“Hey,” she says.
“Morning.”
“I hope you don’t mind me coming over without—”
“I never mind, Sawyer. Come on out here and help me pull some weeds.”
She looks relieved, walking across the grass to join Hattie and me in a strawberry row.“There aren’t that many,” I say.“Just these that pop up right around the vines. The black paper keeps almost everything else from growing up, but I like to pull any I see just because I feel like they take energy away from the plant.”
“That makes sense,” she says.“Where should I start?”
“Anywhere you like,” I say.
She walks ahead of me, Hattie by her side, tail wagging hard. Sawyer rubs her head, once, twice, three times, and then drops onto her knees and begins pulling weeds from the base of a plant. We work like that for a while in silence.
I figure when she’s ready to tell me why she’s here, she’ll do so. And it’s not long before the questions come.
“How did you live through all of that, Jake?”
I consider my answer, wanting to be accurate.“It wasn’t easy,” I admit. “Not for a long time, actually. I got on board the pity party boat, drank myself into more hangovers than I care to admit and despaired of ever figuring out what I was going to do with my life. I started with getting a dog, Hattie, something I’d always wanted, but never felt like I had the time for before. That turned out to be one of the best decisions I’ve ever made. She kind of let me see that I must not be such a bad person if she could have such a high opinion of me.”
Sawyer smiles at this, searches out another weed and gives it a hard yank.
“May I ask you something?” she says without looking at me, keeping her gaze on the task at hand.
“Sure,” I say.
“Was there any truth at all to the accusation?”
Coming from anyone else, I might take the question as an insult. But coming from Sawyer, that’s not it. There’s something in her voice that tells me she needs to know if I’m who she’s always thought I was, or if I might turn out to be just another one of life’s disappointments. I think about my answer, giving it the pause it deserves.
When I speak, my voice is low and even.“It’s true that I should have picked up on what was happening before I did. I knew she was stopping by my office on a regular basis, but she did have some difficulty with the class I was teaching, and she told me she wanted to make a good grade to prove to her parents she was taking school seriously. That went on for six weeks or so. Until one afternoon, when she came by the office after a quiz to see if I had graded hers yet. She kissed me, and I guess I was so surprised that I didn’t know what to say for a moment. But the look on my face must have told her what I was thinking, and she left the office before I could say anything.I decided to pretend it hadn’t happened, thinking that would save her the embarrassment of talking about it with me. But then, the next day, she started posting stuff on social media, telling her friends not to take any of my classes because I had tried to assault her in my office. Honestly, I thought it was a joke. I didn’t know whether to keep silent or attempt to address it. As you can guess, it didn’t go away. It took on a life of its own, students sharing her post, until it went viral, and the truth didn’t matter.
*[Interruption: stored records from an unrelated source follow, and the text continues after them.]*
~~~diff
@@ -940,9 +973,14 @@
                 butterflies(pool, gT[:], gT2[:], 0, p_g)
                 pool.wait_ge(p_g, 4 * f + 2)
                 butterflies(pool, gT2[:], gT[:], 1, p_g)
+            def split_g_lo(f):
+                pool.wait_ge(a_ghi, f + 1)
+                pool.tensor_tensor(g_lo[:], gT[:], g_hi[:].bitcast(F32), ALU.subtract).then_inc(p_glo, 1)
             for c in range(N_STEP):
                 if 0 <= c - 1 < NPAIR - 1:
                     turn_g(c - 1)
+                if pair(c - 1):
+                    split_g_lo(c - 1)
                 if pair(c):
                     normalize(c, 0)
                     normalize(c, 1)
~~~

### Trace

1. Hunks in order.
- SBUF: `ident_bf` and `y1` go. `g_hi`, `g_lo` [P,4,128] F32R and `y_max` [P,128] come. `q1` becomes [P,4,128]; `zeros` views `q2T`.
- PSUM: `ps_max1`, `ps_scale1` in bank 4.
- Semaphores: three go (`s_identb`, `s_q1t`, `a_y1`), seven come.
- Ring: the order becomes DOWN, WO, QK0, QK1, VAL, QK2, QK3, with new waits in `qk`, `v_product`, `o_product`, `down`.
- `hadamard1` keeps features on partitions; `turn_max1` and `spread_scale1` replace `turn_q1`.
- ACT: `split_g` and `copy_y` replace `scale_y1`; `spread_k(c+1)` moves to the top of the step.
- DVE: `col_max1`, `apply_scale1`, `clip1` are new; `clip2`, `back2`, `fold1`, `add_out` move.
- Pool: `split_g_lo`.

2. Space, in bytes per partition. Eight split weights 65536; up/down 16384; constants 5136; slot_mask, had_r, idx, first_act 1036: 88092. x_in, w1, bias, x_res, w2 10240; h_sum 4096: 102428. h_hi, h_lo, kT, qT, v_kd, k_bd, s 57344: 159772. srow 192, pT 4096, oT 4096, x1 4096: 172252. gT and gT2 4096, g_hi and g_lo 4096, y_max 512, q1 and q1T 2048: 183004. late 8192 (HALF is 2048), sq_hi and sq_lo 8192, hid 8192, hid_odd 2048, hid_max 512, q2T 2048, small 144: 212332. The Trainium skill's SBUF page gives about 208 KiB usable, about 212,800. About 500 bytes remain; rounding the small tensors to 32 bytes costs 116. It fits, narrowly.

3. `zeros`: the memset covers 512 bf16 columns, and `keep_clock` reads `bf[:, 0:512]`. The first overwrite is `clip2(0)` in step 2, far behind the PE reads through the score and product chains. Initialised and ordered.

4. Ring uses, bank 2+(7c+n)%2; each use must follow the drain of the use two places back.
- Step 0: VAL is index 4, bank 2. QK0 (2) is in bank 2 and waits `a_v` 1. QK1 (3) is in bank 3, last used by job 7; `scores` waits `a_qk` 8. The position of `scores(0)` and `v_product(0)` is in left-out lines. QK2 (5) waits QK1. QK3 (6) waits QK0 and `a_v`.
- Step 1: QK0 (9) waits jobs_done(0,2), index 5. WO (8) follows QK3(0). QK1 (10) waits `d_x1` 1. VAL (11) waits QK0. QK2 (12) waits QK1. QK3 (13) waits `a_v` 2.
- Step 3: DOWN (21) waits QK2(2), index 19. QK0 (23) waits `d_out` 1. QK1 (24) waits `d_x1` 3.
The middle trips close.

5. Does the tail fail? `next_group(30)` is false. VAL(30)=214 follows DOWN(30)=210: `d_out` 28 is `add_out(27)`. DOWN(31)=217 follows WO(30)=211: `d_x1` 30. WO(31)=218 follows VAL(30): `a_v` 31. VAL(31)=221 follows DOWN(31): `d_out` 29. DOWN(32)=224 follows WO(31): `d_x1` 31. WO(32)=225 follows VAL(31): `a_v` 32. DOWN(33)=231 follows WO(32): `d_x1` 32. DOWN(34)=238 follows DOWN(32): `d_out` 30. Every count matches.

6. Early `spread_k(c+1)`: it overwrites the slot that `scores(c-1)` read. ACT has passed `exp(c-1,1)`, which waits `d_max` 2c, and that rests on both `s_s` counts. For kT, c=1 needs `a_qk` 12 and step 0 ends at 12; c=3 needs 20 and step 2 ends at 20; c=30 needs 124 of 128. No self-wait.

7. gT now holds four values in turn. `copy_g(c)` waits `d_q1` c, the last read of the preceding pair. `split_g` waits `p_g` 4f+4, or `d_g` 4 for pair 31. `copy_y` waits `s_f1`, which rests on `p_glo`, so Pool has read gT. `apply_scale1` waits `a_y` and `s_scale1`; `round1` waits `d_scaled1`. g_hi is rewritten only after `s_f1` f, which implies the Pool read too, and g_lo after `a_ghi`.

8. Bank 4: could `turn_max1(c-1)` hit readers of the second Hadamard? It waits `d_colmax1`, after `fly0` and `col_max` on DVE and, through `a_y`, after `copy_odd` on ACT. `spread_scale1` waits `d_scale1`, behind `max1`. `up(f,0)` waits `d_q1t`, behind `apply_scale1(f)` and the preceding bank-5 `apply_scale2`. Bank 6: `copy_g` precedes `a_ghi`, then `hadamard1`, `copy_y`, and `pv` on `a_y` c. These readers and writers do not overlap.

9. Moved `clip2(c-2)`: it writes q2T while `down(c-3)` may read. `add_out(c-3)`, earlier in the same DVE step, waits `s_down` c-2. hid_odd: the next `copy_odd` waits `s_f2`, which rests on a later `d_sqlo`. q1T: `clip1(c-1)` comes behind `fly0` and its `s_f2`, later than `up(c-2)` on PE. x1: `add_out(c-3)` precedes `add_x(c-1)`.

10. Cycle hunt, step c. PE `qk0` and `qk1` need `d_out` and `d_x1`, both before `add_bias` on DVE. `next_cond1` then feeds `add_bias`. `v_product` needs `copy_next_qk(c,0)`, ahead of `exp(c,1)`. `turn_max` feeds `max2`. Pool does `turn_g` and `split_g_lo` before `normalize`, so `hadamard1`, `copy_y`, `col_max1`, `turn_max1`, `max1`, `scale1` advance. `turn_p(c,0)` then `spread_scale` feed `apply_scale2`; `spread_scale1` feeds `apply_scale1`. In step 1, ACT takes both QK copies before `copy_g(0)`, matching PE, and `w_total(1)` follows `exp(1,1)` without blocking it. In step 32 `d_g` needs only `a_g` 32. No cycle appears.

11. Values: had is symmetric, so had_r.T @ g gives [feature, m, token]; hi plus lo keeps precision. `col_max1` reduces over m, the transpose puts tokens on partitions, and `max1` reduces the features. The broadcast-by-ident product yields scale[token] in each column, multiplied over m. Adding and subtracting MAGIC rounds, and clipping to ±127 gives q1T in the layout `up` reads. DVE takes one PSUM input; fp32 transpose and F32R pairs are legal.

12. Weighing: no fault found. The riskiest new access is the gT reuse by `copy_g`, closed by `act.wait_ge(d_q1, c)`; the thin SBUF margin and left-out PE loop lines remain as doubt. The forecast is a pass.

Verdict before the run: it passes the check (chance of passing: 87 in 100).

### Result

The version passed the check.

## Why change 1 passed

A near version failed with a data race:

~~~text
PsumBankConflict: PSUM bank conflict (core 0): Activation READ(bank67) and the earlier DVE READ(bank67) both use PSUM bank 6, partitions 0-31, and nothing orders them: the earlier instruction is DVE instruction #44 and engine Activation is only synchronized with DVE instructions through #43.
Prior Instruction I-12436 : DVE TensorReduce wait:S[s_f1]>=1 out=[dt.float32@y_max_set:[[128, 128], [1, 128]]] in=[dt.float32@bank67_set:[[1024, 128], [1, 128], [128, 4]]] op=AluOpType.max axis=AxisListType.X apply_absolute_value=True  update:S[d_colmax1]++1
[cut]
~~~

I got an attorney that same day because I had a feeling that things were going to get worse. And, of course, they did. What I figured out was that it didn’t matter whether I was guilty or not. All that seems to matter these days is doubt. If there’s any doubt about your reputation or something you’ve been accused of, that’s enough to turn your life upside down.”
Sawyer is standing now, looking at me. I see the empathy in her eyes, feel it emanating from her like waves washing in from the ocean.
“I’m so sorry that happened to you, Jake,” she says.“It’s terrible. More than terrible.”
“It was. But I don’t question it now. I guess I’ve come to believe that things happen to us for a reason. And if that hadn’t happened, I wouldn’t be here.” I consider my next words, wonder if I will come to regret them, but say them anyway.“If that hadn’t happened to me, I might never have seen you again.”
Surprise registers in her eyes, immediately followed by something I’m less inclined to interpret.
“I’d like to see life like that,” she says.“I’m having trouble doing that, though. Maybe that’s something I can learn from you.”
“How to make lemonade out of lemons?”
“I don’t know how you were able to do it.”
“I didn’t want to live my life marinating in bitterness over something I couldn’t change. I grew up watching my mom do just that, and at some point, it seemed like a terrible waste of life. I didn’t want to give someone else the power to do that to me. I always wondered why she couldn’t reject the label she thought my dad had put on her, acknowledge it as his shortcoming and not hers.”
“It’s not easy to raise children alone,” Sawyer says.“Not now. And not then, either.”
“No, it isn’t,” I acknowledge.“And I always admired my mother for having the courage to make the decision she did. She certainly could have made another one. But I always felt like she could see herself through the lens of his rejection and never opened herself up to letting someone else give her another interpretation.”
“That’s painful,” Sawyer says.
“Yeah, it is,” I agree.
“Does your mom still live here?” Sawyer asks.